The celebrated knitwear designer offers insight into her design process.By Christina Behnke
After seeing Norah Gaughan’s Pattern Stitch Development and Design Possibilities lecture at Vogue Knitting LIVE New York 2014—where she overviewed the birth of a stitch pattern from concept to swatch—we just had to get a further look into this visionary designer’s creative process. Gaughan spoke to Associate Editor Christina Behnke about inspiration, innovation, and how Wikipedia plays a role in naming her designs.
Your background in biology is well known, especially since so many of your designs are influenced by forms found in nature. How does living in New England influence your design aesthetic?
The cold weather is definitely an influence! It’s easy to design wool sweaters when you really need them. The New England aesthetic of practicality over looks tugs on me as well.
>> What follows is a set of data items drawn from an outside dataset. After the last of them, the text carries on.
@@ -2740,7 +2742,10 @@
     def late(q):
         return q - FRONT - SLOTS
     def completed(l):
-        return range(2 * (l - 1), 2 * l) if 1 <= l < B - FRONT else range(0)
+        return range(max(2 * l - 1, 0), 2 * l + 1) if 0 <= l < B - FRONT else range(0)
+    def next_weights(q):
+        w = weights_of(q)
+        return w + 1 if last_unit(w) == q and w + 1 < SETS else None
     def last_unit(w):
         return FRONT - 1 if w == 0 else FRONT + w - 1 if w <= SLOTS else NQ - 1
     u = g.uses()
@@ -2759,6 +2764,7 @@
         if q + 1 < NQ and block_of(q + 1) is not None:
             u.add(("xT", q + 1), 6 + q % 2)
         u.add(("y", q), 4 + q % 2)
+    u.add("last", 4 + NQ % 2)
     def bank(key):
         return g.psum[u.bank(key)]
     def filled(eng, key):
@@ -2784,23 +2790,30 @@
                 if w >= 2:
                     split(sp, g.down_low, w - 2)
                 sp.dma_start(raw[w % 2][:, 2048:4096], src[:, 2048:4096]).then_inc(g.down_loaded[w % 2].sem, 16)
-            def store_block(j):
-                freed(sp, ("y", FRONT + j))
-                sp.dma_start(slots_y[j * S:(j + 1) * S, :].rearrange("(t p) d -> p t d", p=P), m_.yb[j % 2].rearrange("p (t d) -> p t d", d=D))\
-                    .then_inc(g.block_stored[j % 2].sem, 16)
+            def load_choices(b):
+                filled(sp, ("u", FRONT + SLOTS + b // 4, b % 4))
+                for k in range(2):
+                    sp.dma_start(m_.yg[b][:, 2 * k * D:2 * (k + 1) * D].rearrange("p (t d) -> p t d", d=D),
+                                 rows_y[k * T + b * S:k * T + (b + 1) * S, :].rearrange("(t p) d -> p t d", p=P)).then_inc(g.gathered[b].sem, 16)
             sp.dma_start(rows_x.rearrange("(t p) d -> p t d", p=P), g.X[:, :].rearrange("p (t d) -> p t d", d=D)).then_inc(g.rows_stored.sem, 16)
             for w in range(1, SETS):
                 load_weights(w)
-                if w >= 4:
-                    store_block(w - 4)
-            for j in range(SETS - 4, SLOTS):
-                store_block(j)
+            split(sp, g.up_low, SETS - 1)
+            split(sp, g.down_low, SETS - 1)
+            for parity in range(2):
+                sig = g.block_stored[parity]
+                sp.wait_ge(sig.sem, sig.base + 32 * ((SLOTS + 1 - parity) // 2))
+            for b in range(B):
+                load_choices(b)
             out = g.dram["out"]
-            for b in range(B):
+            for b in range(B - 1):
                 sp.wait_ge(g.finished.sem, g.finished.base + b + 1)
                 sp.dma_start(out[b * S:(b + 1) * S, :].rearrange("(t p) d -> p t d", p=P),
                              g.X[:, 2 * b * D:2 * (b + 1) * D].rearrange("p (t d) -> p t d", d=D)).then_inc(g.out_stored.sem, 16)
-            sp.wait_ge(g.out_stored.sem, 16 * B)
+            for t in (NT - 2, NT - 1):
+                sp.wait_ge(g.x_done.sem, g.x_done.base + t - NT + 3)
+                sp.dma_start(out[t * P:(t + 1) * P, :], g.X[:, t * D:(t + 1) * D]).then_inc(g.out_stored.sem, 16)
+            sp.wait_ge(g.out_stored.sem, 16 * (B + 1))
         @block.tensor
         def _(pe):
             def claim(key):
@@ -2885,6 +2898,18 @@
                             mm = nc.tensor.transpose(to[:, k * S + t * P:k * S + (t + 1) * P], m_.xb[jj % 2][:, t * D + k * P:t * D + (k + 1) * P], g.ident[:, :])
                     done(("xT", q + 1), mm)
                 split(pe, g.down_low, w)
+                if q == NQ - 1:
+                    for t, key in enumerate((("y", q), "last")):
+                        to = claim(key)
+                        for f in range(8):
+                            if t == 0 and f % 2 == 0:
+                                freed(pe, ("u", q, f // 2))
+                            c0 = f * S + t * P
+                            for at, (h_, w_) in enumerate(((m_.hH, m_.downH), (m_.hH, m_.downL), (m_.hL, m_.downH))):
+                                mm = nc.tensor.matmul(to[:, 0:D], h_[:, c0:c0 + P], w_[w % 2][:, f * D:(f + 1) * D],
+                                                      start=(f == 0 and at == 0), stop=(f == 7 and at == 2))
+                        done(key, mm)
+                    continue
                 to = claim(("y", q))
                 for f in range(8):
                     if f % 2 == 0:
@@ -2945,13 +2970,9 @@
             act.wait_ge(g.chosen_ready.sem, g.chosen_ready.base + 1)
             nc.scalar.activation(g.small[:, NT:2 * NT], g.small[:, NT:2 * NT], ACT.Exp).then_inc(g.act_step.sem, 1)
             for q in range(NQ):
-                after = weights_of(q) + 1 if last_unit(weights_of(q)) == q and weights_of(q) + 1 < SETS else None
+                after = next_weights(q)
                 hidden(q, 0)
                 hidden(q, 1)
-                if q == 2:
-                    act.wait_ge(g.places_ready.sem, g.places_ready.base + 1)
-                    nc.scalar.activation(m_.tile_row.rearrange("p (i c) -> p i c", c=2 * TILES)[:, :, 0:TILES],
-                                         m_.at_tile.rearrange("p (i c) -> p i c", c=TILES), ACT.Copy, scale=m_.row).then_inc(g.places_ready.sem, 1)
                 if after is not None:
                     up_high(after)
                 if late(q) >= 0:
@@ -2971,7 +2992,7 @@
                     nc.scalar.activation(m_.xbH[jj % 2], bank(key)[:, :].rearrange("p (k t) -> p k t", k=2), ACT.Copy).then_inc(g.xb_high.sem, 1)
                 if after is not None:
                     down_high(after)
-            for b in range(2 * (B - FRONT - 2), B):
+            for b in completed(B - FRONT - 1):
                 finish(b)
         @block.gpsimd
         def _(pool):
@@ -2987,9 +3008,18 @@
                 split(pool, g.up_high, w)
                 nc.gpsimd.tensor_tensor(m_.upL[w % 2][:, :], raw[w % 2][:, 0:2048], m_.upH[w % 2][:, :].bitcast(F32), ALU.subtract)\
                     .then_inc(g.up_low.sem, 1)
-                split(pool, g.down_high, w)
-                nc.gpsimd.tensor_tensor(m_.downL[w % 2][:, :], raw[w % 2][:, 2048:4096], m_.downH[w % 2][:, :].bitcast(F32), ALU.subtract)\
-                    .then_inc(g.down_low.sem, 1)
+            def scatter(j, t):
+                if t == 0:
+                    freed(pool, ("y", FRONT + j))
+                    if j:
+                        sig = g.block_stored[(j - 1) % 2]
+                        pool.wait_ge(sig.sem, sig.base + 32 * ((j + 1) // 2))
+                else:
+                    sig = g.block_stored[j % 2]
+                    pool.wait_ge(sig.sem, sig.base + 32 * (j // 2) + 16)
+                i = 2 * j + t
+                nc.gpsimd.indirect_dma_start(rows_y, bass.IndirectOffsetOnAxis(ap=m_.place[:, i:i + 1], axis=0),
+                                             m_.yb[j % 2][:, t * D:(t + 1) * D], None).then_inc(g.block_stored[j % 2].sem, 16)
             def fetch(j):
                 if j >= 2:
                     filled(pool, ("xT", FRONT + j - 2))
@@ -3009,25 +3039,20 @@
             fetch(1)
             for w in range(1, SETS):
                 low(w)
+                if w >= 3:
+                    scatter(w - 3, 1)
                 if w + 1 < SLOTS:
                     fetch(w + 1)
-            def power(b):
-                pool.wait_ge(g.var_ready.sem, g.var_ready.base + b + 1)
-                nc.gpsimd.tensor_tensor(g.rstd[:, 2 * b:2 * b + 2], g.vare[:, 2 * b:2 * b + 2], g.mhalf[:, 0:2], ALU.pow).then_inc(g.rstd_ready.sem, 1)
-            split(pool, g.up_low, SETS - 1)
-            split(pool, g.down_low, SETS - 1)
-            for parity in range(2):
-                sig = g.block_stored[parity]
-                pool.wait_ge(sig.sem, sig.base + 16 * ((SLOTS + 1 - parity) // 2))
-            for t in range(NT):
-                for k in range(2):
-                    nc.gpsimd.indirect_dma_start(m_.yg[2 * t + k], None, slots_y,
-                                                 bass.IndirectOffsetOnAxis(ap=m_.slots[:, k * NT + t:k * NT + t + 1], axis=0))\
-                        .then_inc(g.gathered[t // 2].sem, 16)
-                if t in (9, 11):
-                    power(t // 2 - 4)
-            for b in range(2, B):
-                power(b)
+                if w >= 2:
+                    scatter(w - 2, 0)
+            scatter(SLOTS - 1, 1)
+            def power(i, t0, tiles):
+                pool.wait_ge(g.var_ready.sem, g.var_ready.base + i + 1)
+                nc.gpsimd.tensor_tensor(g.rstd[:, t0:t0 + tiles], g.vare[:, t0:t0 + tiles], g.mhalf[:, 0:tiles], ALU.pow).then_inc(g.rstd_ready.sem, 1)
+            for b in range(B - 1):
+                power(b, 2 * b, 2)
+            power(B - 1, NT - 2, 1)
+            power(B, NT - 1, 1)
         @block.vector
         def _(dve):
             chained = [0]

I work very hard to balance pretty and useful.
What approach do you take towards incorporating fashion trends into your designs?
I like to look at what’s new and soak in the silhouettes and techniques popular now. My favorite work [comes from] meshing something else I am thinking about with fashion. So, if I am on a roll with say, cable patterns, how can I make it look modern and fit right with today’s underpinnings—say, super skinny pants? I am always changing my idea of what I want to wear, too. It all goes together.
Throughout your career, you’ve seen knitters’ preferences change: many knitters work in the round to avoid seaming, while top-down knits have become popular. (2013’s Norah Gaughan Vol. 13 was your first collection of top-down knits.) How have these changing trends affected you as a designer?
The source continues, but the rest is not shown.